Donald Barrell
- Birth name: Donald Barrell
- Place of birth: Watford, England
- Height: 6 ft 4 in (1.93 m)
- Weight: 105 kg (16 st 7 lb)
- School: Watford Grammar School for Boys
- University: University College London

Rugby union career
- Position(s): Flanker, Number Eight
- Current team: Saracens F.C.

Youth career
- Harrow RFC

Senior career
- Years: Team / Apps / (Points)
- 2003–2011: Saracens F.C. / 38 / (15)
- 2011–: Bedford Blues /  / ()

International career
- Years: Team / Apps / (Points)
- England U19's
- –: England Sevens

= Donald Barrell =

English rugby union player

Donald Barrell (born 3 February 1986 in Watford) is a rugby union player for the Bedford Blues in the Aviva Championship.

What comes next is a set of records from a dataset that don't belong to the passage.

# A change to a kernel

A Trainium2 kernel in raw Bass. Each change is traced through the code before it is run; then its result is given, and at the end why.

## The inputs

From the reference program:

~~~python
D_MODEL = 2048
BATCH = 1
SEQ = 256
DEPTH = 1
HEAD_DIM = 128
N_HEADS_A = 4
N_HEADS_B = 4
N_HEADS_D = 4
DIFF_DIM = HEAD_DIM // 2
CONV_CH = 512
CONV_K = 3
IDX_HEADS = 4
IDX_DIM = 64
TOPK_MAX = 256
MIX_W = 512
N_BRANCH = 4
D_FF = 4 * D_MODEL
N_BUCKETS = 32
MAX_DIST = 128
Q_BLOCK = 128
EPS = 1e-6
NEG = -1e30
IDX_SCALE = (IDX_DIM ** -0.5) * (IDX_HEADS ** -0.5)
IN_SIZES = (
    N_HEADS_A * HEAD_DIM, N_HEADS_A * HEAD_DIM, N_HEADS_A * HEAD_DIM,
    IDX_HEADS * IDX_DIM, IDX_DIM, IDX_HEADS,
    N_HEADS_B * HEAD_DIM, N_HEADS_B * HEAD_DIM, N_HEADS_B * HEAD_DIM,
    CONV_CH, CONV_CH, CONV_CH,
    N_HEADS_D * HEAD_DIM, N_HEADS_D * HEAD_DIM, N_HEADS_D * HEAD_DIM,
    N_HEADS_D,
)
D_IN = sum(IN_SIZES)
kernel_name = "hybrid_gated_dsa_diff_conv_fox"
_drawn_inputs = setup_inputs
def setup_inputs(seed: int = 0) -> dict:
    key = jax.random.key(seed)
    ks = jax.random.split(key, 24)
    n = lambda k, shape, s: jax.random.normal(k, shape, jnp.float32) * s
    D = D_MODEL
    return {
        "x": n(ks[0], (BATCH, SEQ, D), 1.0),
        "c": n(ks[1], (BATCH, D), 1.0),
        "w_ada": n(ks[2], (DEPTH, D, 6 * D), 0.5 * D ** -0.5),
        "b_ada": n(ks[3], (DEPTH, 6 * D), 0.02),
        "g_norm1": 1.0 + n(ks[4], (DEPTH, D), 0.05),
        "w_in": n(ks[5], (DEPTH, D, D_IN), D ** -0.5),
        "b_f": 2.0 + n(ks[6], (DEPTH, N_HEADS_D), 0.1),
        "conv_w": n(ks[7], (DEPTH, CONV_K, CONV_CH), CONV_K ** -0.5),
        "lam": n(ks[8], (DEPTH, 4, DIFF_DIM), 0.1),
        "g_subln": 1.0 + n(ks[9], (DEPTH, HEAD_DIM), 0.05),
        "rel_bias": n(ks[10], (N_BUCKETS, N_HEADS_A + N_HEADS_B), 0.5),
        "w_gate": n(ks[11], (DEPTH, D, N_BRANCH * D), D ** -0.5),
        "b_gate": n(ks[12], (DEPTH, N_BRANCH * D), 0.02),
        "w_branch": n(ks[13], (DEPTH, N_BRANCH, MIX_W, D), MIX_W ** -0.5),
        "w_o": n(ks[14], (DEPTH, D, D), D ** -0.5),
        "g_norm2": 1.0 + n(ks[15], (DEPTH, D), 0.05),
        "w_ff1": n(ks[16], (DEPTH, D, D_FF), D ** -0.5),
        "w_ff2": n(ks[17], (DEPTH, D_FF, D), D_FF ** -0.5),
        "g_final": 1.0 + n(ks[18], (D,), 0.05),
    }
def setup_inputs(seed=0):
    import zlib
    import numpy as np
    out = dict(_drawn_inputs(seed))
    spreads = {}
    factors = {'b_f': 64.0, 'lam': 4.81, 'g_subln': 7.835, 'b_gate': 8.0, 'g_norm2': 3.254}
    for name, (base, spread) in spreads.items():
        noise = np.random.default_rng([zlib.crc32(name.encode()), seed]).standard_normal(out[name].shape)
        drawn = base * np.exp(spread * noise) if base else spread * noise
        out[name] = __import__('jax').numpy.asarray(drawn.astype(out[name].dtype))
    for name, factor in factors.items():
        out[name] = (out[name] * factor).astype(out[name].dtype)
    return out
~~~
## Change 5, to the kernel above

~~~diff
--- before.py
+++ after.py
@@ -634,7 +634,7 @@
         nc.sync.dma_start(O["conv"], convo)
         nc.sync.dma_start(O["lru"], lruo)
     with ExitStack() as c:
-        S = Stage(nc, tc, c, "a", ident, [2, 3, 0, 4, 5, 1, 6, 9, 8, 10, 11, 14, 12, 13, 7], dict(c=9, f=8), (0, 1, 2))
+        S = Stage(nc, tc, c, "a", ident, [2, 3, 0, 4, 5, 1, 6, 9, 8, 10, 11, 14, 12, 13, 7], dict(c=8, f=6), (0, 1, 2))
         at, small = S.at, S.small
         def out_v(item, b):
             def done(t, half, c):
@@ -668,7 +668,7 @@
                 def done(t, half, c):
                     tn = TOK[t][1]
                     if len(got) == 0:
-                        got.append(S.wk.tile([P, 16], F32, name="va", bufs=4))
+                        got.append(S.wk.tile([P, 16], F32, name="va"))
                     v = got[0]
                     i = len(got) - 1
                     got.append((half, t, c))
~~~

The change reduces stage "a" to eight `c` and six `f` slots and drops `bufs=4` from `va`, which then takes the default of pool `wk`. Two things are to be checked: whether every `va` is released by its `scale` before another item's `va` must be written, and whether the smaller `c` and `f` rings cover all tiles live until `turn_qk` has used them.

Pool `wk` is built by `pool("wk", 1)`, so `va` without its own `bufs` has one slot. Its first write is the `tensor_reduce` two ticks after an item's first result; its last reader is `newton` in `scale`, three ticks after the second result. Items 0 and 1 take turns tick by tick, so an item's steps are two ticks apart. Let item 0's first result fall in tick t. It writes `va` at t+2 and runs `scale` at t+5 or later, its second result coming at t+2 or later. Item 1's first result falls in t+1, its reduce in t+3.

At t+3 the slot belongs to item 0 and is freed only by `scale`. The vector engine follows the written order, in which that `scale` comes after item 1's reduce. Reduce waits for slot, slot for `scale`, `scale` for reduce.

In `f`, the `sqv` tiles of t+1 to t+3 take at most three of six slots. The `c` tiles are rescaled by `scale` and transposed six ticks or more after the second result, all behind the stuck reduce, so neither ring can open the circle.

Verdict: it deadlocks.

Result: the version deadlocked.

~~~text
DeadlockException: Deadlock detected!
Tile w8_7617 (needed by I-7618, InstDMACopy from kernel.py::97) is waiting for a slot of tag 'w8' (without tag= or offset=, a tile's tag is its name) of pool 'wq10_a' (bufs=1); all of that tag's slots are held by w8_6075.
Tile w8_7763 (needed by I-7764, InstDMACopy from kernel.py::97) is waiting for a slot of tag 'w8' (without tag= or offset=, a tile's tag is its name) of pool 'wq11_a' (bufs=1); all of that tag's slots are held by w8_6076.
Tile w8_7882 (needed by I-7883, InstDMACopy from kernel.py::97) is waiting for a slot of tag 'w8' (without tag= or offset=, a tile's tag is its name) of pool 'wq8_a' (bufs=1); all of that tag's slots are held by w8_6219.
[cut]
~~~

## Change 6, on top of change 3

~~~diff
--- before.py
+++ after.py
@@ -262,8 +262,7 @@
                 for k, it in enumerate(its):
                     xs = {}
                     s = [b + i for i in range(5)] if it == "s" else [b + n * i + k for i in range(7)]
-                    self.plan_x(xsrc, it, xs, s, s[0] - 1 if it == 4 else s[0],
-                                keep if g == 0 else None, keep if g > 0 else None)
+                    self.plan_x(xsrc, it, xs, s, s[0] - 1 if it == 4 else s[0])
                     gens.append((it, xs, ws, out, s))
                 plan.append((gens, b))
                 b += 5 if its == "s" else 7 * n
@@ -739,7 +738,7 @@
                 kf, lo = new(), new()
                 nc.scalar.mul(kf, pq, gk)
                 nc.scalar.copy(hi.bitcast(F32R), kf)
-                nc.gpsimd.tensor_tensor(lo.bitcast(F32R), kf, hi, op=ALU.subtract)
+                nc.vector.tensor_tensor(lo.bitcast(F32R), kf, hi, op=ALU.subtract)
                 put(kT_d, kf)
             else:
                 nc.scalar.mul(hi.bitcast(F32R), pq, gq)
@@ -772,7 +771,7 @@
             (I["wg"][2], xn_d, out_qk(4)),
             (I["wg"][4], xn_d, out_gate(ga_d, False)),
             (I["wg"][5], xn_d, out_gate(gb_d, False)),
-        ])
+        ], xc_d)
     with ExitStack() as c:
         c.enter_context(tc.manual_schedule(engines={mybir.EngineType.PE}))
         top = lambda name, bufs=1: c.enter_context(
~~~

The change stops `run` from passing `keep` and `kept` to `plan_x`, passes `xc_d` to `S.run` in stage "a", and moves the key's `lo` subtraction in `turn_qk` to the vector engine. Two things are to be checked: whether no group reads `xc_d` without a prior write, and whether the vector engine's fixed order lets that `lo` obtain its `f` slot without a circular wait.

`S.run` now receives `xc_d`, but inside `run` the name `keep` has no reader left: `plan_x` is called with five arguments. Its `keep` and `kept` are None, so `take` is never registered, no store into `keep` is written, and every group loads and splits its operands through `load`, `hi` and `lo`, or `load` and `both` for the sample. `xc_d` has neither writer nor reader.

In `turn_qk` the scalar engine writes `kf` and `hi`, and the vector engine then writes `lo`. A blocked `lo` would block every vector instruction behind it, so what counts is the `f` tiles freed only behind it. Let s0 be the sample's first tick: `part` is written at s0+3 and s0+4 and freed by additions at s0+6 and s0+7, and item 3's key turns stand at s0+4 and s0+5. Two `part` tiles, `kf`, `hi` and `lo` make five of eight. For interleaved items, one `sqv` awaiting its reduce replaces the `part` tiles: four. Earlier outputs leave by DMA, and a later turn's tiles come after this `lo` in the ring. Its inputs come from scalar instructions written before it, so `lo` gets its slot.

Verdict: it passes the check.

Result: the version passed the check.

He formerly played for Saracens in the Aviva Premiership. Barrell's position of choice is at Flanker or No. 8.

==Career==
Barrell attended Watford Grammar School for Boys and played for his school team. He went on to study Anthropology at University College London.

Barrell made his club debut aged 18 in the 2003–04 Zurich Premiership against the Northampton Saints. Barrell represented the England U19's at the 2005 U19 IRB World Championship. He was a part of the wider England Sevens squad in the 2006–07 IRB Sevens World Series.